2025-01-28 20:47:00 :
In order to control the highly anticipated battles controlled by Reminare Enterpris LTD, a new turning point occurred on Tuesday. Investors headquartered in Bangkok sought intervention from the Delhi High Court to stop the public offer of the Burman family to increase the 26 % stake of the financial service group’s group. Essence
Sapna Govind Rao claims to have 500 shares in religious beliefs, and he urges the court to consider one BleakFlorida’s businessman Digvijay’danny’Gaekwad’s public offer of 500 billion pounds. Mint reviewed the copy of Rao’s emergency application in the court.
Rao proposed a few hours after the court applied. Reminare revealed to the Stock Exchange that the Indian Securities Exchange Commission has returned to GAekWad’s proposal because it does not meet the rules of exemption from regulatory agencies specified in the Indian acquisition code.
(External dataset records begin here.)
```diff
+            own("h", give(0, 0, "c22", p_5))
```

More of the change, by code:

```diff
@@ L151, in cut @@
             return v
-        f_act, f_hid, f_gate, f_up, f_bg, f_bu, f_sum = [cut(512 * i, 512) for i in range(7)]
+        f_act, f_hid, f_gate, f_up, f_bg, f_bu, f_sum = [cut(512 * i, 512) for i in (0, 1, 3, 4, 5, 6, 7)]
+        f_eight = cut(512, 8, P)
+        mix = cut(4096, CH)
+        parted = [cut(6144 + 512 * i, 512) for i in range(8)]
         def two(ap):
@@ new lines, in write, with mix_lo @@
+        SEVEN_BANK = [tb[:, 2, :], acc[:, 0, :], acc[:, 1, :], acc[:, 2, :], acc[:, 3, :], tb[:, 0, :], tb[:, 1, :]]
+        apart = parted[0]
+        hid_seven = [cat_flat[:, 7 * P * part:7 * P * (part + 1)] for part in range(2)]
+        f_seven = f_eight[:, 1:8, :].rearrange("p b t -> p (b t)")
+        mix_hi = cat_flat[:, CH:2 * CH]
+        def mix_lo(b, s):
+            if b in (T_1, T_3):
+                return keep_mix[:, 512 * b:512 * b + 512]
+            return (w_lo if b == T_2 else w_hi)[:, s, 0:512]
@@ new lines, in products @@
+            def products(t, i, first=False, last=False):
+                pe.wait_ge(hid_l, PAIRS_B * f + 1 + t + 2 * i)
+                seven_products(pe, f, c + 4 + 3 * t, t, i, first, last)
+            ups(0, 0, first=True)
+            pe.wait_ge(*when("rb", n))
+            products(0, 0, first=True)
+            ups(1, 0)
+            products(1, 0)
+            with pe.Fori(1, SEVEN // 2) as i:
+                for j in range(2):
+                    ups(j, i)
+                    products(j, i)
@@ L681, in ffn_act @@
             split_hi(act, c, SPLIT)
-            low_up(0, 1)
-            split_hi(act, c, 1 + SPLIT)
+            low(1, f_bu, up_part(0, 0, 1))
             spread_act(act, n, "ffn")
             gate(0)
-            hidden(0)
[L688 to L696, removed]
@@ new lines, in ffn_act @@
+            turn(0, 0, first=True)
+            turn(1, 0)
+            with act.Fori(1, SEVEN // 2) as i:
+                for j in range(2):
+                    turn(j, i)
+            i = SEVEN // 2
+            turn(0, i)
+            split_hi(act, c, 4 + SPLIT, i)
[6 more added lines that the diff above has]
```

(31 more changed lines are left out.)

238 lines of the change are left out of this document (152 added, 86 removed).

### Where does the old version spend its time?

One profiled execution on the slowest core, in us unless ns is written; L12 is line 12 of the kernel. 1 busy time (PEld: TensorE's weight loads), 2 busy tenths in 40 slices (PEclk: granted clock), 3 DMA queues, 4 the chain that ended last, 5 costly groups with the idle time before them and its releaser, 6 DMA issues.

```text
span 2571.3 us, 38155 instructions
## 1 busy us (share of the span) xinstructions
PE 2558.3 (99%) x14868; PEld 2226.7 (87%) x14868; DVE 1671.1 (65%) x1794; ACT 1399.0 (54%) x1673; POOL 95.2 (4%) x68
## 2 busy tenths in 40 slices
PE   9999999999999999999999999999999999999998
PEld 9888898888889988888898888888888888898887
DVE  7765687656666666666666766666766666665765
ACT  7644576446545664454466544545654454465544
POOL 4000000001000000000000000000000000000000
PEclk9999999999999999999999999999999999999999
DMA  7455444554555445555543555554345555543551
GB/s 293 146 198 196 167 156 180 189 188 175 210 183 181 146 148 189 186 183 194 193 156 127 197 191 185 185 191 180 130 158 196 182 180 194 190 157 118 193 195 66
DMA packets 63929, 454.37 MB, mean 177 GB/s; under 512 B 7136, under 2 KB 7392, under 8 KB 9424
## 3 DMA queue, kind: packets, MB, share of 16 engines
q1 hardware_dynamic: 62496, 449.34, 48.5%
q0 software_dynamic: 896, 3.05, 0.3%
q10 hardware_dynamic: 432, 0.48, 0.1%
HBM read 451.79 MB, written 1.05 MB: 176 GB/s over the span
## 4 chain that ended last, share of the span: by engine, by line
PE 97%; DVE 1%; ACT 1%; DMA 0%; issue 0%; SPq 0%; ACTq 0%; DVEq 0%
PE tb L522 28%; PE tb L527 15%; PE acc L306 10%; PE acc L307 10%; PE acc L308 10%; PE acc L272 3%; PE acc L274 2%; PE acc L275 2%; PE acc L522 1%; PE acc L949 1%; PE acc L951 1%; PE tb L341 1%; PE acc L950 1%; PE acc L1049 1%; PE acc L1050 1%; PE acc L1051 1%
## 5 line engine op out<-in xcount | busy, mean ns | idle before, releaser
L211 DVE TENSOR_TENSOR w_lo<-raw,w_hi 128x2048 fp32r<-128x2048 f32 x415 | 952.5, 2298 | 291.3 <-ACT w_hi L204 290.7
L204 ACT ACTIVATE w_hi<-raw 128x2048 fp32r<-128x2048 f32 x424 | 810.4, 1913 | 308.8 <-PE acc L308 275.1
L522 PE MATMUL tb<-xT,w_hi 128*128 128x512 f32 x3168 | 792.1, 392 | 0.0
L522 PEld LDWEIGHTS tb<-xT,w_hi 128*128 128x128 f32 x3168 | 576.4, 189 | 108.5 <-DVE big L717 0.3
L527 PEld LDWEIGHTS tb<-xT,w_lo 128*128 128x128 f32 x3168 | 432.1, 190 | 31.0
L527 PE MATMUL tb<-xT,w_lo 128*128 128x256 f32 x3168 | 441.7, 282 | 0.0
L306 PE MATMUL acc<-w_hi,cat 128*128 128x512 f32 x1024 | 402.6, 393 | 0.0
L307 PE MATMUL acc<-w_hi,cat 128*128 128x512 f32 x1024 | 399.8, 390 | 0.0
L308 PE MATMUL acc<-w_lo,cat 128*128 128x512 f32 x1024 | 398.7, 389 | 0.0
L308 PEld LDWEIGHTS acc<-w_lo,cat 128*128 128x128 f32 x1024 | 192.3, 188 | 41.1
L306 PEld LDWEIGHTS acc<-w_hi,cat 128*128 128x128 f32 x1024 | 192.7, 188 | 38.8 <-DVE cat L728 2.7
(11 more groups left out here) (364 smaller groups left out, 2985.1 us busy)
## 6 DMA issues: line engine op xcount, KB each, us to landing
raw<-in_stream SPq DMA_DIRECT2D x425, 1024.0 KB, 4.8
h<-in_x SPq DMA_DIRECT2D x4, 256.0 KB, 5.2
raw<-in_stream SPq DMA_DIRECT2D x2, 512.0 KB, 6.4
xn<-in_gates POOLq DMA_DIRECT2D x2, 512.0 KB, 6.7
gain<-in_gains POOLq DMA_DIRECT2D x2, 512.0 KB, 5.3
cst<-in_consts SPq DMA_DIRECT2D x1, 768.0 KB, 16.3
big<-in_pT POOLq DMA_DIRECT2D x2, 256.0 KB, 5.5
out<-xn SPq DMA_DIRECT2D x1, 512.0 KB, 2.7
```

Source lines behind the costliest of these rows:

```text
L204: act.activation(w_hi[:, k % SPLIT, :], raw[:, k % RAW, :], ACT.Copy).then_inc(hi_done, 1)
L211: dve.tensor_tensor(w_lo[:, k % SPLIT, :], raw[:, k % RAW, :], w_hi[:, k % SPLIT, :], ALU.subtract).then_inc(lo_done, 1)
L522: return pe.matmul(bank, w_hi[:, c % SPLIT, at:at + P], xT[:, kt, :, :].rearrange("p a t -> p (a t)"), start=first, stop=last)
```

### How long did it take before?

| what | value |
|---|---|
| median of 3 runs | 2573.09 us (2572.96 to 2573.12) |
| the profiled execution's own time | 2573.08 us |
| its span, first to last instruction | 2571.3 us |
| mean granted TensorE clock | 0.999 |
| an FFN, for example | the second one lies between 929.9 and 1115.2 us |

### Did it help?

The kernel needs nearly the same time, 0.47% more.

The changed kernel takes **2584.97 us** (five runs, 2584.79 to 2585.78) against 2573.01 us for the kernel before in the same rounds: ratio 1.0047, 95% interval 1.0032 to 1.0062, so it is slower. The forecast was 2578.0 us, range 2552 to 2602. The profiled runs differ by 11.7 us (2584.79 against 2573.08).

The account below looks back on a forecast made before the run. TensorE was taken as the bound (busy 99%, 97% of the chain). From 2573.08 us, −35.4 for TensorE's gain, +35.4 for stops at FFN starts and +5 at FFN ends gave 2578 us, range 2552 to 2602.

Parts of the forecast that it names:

GaekWad, born in Baroda, requested that SEBI allowed him to allow his competition on Sunday. It aims to get 55 % of the shares in Reminare Bleak275 per share. Higher than BleakBurmese people have about 25.18 % of religious beliefs to open offer offers per share. The company’s stock has fallen by nearly 3.7 % in BSE, and it ends on Tuesday BleakEvery 243.05, even if the benchmark SenseX rose 0.71 %.
Religion said in the exchange document: “Digvijay laxmansinh Gaekwad’s letter was returned, because in the 11th SEBI (SAST) regulations in 2011, this is not an exemption application,”
However, RAO requires a small number of shareholders to evaluate the higher counterattack of GAEKWAD.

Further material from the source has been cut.